PyDictKeysObject holds the indices array (compact int entries whose width depends on table size), the hash/key/value arrays, and metadata. The ma_values pointer on PyDictObject is NULL for combined tables and points to a separate values array for split tables (used by class instances sharing keys).

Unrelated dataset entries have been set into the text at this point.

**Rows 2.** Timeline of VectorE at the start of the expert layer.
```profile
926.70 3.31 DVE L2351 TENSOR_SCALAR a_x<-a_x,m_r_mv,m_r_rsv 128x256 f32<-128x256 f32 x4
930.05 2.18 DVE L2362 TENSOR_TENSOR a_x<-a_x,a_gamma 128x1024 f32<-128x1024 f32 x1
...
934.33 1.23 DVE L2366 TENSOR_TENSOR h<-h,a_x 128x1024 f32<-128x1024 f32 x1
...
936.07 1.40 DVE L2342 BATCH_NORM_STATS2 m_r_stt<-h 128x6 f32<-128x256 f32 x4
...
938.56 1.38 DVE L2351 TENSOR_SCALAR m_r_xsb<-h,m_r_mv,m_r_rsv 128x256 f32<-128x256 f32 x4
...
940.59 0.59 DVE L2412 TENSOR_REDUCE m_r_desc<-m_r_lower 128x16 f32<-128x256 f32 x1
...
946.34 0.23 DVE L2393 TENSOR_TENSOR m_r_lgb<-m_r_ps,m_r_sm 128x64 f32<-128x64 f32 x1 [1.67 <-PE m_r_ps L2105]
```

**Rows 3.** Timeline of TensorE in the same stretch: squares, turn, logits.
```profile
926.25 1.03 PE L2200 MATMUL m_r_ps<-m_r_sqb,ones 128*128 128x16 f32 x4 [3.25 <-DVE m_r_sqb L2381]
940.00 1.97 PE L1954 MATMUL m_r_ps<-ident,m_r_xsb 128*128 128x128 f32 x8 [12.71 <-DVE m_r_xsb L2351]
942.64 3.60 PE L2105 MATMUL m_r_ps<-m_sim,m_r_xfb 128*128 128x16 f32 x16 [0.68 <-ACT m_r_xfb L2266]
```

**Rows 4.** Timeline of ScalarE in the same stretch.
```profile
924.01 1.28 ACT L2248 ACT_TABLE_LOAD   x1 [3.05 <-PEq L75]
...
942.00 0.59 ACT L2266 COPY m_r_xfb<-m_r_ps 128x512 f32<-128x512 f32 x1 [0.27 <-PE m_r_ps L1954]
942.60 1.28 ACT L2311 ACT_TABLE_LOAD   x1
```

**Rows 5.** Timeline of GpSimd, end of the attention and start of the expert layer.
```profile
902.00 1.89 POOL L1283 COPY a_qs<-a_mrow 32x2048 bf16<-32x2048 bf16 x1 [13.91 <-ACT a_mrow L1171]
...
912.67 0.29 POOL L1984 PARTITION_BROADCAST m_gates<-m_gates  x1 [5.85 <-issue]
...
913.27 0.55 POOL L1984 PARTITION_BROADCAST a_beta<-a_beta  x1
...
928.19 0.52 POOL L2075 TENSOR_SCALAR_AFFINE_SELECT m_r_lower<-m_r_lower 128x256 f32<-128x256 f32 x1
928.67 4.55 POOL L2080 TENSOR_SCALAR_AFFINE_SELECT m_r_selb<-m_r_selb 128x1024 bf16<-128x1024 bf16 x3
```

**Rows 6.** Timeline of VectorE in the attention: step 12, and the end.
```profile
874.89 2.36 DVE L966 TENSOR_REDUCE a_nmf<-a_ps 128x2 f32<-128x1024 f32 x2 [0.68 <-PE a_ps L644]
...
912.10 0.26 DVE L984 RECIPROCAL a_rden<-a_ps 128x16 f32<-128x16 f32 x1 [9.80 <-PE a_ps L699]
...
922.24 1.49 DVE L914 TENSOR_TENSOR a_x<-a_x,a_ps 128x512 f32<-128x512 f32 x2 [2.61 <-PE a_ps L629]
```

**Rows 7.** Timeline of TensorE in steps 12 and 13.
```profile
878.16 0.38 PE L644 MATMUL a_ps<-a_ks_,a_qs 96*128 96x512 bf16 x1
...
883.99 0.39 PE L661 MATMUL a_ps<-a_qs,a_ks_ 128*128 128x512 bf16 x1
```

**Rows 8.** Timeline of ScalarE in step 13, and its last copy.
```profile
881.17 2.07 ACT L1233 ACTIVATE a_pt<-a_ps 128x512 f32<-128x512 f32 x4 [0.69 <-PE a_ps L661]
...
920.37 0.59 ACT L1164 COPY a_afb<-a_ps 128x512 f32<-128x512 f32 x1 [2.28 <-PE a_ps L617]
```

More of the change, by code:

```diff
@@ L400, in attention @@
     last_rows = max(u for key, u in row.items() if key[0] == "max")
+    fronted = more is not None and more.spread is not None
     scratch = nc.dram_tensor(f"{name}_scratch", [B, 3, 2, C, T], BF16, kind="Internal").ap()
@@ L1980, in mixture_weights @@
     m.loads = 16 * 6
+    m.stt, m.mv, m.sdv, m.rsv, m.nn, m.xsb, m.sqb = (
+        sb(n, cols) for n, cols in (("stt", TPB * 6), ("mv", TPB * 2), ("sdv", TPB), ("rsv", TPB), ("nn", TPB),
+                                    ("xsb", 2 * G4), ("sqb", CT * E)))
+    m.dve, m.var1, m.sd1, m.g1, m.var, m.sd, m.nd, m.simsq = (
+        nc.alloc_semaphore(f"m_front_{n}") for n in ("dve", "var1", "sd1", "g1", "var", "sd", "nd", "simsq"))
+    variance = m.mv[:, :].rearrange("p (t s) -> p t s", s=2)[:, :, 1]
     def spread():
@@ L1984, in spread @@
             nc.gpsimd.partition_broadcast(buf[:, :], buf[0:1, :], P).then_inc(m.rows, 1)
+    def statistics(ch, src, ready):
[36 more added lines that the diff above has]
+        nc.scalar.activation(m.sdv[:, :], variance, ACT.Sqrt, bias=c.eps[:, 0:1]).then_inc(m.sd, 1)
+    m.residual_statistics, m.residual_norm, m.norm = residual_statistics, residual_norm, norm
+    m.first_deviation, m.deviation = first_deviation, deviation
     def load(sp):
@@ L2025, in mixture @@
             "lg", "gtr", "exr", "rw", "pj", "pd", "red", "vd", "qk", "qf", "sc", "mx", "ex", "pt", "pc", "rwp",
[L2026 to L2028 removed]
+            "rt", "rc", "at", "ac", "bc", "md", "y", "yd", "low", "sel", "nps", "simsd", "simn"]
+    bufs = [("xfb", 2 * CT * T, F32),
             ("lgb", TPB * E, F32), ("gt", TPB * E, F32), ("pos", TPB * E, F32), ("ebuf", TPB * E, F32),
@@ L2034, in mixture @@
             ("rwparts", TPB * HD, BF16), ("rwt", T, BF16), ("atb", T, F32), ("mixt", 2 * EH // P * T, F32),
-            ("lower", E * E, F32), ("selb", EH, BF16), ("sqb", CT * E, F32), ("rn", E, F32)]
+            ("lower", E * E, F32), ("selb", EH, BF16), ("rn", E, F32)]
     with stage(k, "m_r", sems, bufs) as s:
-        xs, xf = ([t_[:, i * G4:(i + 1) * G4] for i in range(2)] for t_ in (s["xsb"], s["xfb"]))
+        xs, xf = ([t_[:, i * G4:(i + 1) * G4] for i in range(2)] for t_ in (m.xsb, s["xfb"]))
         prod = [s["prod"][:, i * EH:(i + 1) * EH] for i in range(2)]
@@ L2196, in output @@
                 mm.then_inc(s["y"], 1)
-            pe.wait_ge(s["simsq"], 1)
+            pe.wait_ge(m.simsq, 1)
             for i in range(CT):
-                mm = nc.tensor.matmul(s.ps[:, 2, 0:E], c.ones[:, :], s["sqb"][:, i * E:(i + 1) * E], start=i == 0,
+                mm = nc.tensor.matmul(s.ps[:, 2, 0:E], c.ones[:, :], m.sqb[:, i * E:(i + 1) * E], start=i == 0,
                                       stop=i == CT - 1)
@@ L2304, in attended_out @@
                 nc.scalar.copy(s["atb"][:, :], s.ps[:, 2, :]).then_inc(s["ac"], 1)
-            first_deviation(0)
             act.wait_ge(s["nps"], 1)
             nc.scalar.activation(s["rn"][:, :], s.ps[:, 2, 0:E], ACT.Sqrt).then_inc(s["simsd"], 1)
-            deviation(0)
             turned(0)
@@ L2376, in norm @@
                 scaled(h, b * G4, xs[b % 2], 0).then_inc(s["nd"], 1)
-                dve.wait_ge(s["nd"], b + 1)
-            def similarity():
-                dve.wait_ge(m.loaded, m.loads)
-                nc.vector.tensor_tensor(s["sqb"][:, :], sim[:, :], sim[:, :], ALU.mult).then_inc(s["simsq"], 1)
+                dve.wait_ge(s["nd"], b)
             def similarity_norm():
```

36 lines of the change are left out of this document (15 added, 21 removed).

// Objects/dictobject.c:1 PyDictObject
struct _Py_dict_state {
/* free list for dict objects */
};

struct PyDictObject {
PyObject_HEAD
Py_ssize_t ma_used; /* number of items */
uint64_t ma_version_tag; /* incremented on mutation */
PyDictKeysObject *ma_keys;
PyObject **ma_values; /* NULL for combined tables */
};

Probe sequence

_Py_dict_lookup uses open addressing with the probe sequence i = (5*i + perturb + 1) % size where perturb shifts right until it reaches zero. DKIX_EMPTY (-1) terminates the probe; DKIX_DUMMY (-2) marks a deleted slot that must be probed past.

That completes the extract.